It is possible that, unknowingly, you have fallen into the trap of codependent behavior. This is a harmful type of behavior also known as relationship addiction – even if the relationship was toxic or violent.
Let’s take Prisca, for example. Prisca grew up in a home where her mother was physically and verbally abused by her husband. Every day, she witnessed the suffering, threats, and severe beatings that her mother was subjected to. But her mother never dared to leave the relationship because, in her words, he “didn’t do it on purpose.”
The most important thing to understand
Codependency is that it is a learned behavior. Prisca grew up accepting these codependent behaviors as normal, so she clung — as her mother did — to unhealthy relationships.
Codependent behavior is learned through imitation of behaviors observed in the family environment. But, as you all know, you can also overlook if you have the right tools to understand what is wrong and how to change it.
What types of people are most likely to be codependent?

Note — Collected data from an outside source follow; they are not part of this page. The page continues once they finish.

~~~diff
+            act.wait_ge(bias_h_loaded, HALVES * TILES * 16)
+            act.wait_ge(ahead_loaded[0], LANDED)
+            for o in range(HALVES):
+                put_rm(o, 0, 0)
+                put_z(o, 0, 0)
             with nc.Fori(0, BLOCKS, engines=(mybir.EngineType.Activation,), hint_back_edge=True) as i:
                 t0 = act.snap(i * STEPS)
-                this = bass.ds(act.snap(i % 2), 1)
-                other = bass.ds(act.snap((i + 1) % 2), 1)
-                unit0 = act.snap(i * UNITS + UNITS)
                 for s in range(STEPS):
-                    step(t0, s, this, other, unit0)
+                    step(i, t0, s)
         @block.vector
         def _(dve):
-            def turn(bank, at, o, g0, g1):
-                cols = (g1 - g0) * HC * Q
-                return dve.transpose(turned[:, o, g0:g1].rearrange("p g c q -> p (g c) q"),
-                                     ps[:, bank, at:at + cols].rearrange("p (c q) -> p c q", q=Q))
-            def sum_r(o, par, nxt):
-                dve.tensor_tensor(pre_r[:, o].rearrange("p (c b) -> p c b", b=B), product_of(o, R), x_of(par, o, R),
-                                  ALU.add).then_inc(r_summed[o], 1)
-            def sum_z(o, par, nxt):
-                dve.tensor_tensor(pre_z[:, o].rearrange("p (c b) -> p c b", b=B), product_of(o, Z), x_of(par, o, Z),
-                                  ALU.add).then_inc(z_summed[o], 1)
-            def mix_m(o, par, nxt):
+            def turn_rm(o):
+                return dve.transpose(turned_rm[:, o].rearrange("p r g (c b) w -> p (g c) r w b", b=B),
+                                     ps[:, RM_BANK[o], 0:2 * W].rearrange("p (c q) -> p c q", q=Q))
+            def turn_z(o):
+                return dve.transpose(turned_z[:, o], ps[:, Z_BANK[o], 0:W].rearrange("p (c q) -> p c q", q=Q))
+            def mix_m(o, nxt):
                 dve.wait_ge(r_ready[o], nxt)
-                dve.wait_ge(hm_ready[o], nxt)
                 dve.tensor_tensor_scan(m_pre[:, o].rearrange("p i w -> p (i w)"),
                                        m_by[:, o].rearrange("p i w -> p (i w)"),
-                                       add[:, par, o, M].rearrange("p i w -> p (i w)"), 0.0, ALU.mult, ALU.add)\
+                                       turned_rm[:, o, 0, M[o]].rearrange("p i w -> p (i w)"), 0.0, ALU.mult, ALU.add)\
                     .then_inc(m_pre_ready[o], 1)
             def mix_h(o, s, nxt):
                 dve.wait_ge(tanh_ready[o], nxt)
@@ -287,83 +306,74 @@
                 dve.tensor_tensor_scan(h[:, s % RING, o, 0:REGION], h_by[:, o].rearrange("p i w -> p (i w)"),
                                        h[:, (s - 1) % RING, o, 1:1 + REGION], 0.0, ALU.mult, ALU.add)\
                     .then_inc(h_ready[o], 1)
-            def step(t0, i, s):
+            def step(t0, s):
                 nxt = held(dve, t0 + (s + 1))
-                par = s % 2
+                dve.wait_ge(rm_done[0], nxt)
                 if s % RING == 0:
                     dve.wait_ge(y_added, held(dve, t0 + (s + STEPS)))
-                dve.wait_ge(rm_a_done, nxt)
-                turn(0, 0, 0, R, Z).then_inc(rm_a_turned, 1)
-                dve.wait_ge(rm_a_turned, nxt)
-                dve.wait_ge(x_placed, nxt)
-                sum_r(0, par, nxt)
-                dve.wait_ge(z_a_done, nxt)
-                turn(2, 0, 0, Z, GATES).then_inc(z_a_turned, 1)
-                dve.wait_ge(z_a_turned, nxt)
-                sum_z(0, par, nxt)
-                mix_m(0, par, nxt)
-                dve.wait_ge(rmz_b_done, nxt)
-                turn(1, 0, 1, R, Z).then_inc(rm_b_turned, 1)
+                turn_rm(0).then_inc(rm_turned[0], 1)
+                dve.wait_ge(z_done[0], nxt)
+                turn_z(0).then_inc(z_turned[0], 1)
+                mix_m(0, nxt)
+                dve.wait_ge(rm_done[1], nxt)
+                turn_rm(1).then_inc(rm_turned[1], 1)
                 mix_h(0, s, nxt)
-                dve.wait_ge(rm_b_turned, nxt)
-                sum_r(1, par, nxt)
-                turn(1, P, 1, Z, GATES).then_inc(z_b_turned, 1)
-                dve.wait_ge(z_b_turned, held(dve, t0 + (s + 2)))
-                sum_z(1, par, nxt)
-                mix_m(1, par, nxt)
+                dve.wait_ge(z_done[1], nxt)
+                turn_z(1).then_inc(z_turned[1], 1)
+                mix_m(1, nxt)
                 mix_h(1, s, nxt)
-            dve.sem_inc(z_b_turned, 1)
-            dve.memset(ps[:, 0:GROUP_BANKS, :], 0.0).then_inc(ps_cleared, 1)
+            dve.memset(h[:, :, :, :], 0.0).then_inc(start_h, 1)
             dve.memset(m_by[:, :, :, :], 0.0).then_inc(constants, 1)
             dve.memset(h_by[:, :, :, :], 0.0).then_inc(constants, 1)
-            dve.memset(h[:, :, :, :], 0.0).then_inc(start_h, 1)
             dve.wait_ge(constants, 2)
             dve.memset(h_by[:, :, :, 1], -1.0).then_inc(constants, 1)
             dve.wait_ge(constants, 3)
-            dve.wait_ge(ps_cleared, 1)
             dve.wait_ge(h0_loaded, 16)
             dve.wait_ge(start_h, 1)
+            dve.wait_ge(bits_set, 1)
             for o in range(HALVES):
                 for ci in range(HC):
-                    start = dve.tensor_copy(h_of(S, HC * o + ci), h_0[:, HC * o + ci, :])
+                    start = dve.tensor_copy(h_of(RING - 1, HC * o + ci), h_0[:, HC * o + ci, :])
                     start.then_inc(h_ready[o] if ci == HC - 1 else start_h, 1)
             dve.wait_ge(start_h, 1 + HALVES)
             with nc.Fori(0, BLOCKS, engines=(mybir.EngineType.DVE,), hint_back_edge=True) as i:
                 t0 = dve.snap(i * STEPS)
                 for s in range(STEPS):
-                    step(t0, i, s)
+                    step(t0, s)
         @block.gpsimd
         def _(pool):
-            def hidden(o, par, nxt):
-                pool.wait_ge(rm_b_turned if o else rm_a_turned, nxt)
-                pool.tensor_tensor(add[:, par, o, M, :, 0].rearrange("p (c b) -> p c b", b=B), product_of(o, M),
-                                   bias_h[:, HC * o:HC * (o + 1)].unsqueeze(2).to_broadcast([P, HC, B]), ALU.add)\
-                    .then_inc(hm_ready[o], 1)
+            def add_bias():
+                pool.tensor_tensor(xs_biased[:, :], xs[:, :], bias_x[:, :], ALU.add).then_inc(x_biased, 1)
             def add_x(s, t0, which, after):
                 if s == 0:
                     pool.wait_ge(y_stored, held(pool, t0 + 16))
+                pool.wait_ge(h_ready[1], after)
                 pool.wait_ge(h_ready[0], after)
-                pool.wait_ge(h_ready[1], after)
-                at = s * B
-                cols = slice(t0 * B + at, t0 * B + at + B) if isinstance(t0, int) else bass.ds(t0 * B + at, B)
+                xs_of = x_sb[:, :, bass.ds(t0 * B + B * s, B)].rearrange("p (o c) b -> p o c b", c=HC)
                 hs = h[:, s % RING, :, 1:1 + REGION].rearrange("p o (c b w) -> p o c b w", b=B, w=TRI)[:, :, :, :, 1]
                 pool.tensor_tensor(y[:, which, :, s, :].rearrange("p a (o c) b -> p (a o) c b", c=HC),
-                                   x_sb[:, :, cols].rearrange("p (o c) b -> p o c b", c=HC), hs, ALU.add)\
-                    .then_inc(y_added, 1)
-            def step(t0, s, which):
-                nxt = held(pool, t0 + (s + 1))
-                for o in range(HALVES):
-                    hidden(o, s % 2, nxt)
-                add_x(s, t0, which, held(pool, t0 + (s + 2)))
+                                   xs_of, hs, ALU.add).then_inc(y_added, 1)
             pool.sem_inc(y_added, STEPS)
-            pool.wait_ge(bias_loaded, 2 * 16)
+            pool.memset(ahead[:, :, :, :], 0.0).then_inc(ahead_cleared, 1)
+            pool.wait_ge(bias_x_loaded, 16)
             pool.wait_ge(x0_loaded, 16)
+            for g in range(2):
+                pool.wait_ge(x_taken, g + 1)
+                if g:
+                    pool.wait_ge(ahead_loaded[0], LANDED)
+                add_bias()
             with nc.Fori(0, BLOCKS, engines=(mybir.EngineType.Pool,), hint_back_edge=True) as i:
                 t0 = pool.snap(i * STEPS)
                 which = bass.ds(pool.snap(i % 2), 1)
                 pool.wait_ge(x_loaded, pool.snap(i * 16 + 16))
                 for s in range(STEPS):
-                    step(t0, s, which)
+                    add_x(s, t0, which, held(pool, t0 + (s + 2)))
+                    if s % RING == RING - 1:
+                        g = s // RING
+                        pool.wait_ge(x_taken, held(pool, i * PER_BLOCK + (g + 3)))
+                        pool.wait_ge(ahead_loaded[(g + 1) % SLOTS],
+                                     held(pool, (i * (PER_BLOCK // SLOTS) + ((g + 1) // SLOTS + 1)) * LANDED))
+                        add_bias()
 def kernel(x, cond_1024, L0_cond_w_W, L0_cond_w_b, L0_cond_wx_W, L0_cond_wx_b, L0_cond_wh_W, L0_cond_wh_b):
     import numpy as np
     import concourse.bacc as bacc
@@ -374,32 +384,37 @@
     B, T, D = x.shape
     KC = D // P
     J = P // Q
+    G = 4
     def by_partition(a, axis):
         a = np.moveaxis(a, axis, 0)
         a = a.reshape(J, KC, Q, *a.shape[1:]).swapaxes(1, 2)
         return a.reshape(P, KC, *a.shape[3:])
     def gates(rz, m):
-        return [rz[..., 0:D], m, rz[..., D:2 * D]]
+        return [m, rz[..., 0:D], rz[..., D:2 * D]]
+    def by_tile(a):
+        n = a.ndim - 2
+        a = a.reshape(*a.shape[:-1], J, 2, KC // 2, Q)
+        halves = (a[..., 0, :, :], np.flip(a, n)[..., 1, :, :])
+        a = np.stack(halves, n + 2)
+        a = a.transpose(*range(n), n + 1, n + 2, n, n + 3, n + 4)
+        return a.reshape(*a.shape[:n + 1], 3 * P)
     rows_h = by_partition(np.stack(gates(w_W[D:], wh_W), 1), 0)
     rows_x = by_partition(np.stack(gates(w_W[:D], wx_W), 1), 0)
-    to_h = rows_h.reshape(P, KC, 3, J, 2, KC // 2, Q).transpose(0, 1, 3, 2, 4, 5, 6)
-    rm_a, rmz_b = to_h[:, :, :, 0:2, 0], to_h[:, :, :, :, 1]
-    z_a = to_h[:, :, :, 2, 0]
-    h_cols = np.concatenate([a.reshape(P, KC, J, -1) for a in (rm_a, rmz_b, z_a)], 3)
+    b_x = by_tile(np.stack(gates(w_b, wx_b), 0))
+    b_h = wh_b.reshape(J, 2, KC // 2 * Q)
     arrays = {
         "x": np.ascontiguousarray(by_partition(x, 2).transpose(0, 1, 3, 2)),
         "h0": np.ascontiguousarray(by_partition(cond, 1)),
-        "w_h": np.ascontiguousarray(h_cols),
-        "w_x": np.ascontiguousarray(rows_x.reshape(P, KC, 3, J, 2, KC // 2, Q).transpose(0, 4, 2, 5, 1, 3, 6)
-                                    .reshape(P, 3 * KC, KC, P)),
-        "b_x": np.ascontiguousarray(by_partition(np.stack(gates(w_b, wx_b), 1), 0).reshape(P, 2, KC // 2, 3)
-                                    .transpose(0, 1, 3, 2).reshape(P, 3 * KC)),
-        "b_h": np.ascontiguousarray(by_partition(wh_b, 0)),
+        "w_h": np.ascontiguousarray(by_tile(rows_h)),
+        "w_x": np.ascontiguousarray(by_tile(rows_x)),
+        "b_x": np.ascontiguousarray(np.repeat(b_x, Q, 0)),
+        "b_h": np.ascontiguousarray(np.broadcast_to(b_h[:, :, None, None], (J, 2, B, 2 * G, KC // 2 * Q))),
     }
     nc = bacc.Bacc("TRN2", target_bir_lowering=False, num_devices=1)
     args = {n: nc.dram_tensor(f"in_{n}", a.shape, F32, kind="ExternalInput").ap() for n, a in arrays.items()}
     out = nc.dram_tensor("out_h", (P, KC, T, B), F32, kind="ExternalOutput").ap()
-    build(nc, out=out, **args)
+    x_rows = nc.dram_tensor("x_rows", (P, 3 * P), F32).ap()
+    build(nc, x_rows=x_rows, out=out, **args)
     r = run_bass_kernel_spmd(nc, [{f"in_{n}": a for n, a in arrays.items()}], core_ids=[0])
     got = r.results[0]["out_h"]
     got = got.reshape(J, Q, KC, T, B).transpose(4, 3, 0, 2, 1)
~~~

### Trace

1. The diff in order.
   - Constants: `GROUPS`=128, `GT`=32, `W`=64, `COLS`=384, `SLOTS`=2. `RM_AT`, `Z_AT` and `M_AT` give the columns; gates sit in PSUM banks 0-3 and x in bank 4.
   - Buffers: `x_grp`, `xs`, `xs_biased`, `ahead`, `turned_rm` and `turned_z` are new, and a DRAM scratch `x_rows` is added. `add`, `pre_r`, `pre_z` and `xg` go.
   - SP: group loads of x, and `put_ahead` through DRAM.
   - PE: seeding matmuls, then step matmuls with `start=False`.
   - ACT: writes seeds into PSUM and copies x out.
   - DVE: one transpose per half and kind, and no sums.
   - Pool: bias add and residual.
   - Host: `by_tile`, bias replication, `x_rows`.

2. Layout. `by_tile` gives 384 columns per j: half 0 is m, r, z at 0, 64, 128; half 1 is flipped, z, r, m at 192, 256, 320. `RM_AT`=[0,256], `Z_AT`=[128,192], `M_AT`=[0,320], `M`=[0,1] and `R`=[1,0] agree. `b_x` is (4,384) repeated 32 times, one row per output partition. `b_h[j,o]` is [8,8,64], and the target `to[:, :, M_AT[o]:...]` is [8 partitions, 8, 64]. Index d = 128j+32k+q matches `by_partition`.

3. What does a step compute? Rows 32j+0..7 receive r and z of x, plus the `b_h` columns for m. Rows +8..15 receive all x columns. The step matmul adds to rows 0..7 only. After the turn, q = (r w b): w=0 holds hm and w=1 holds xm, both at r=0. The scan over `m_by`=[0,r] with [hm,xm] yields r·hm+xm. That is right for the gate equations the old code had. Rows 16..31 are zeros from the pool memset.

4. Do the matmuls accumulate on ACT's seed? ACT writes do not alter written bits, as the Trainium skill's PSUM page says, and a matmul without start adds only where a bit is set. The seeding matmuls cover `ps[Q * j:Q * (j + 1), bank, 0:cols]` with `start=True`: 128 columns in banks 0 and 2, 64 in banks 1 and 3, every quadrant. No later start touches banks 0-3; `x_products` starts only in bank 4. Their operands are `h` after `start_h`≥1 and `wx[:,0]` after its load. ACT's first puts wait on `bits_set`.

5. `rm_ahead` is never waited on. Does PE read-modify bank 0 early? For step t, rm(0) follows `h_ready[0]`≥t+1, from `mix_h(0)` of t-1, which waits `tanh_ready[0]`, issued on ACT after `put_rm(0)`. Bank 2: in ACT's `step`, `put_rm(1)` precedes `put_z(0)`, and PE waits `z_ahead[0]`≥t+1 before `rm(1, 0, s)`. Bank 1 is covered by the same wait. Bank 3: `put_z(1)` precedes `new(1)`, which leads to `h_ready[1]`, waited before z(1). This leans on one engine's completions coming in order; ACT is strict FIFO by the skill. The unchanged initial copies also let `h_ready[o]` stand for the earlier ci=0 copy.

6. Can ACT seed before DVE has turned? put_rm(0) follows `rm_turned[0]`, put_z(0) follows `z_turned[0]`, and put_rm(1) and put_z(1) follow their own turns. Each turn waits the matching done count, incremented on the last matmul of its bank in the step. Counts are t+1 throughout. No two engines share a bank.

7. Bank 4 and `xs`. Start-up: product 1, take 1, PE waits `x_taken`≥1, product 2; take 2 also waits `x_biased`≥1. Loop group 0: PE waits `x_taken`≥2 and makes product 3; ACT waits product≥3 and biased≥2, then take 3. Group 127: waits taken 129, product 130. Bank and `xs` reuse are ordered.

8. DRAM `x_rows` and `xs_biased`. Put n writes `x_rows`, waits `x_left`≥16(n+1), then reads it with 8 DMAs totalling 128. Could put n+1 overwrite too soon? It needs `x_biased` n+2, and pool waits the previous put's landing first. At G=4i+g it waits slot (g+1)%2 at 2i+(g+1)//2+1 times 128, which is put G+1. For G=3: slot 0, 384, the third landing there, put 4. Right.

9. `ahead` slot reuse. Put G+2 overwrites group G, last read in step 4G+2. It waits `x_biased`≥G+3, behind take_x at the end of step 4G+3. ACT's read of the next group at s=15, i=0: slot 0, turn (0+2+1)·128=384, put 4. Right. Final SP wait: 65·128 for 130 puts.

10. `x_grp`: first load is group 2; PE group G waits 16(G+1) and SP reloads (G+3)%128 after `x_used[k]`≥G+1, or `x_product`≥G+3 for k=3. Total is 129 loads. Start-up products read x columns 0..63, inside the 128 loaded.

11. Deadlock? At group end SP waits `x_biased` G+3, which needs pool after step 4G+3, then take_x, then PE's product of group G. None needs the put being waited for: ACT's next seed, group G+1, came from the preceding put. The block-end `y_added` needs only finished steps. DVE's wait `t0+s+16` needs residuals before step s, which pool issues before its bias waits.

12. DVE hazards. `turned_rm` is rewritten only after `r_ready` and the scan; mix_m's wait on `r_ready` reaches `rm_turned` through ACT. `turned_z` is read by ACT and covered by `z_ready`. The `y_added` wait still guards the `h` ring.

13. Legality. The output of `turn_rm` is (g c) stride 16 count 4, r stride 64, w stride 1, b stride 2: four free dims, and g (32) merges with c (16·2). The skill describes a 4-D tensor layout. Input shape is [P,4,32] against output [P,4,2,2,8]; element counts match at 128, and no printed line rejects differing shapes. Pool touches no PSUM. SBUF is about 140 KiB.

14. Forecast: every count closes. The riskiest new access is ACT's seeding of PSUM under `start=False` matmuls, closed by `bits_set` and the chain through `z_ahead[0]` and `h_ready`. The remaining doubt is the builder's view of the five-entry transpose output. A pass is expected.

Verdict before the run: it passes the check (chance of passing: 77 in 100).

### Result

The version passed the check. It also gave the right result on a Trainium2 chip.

Codependency is a personality disorder. It mainly affects amorous spouses but also occurs in siblings, parents, friends, or colleagues of an alcoholic or drug addict.
Originally, codependent behavior was considered co-dependence with unhealthy relationships with people with addictions, and patients with chronic, terminal, or mental illnesses. In his desire to help or please, the person sacrifices himself to the point of losing his dignity, time, resources, and feelings to “save” or prioritize the other.
However, nowadays, the term is used to define anyone, in any type of codependent relationship, regardless of whether there are medications or diseases involved in the dynamics of their relationship.
10 signs of approved behavior
- Constant interest in pleasing others.
Programmers sacrifice their needs for the needs of their partners or the sake of others. - Having trouble saying no or expressing their preferences.
Codependent people are slaves to others. They are not free to express how they feel without fear of being judged. They believe that if they express their opinion, they will be rejected or judged. - Malfunction of communication.
Codependent people have problems when it comes to communicating their thoughts, feelings, and needs. They are afraid, to tell the truth because they never want to upset the other person. As a result, communication becomes dishonest and confusing.
- Low self-esteem.
The self-esteem of self-reliant people is largely dependent on the acceptance of others. They are very concerned about what other people think of them. - Fear of rejection or abandonment.
Codependent people are often people who do not know how to be alone. They feel sadness and anguish in the face of loneliness. They need constant interaction with others to relieve their anxiety. - Denial.
They turn a blind eye to the problematic aspects of their partner and the relationship. They do not care about these problems and do not think about them. - They spend their time trying to change their partner or other people.
They have confidence that they can change the negative aspects of the person they love. - Weak or without limits.
Codependent people often feel responsible for other people’s feelings and problems. They are overly sympathetic. Since they have weak boundaries, they easily absorb the negative emotions of others. - They are still stuck in an unsatisfying relationship.
This relationship is sometimes very abusive, and they know deep down that this relationship is not for them. However, they still cling to it because they are afraid of being alone and don’t have the strength to walk away from the relationship. - Control.
Clients often feel the need to control (implicitly or explicitly) those around them. They do this because the controlling behavior gives them a sense of security.
How to recover from dependent behavior
Dependence is developed through behaviors learned in childhood. The treatment aims to help the person overcome it by focusing on treating and analyzing the roots of these problems, to identify patterns of destructive behavior and their origin.
Once the cause of this codependent behavior has been found in individual therapy, group therapies can also be undertaken to help the person overcome their dependence on loved ones.
The codependent person must learn again what positive feelings are, how to manage their emotions, and understand what love is and what it is not, to avoid falling into a new phase of destructive codependent behavior.
What do you do if codependency is part of your dynamic?
If you have identified codependent behavior in you or your family environment, you must remember that information is the most important. If you understand the reasons for this behavior, it is easier to understand the cycle of addiction and how it can spill over into all of your relationships.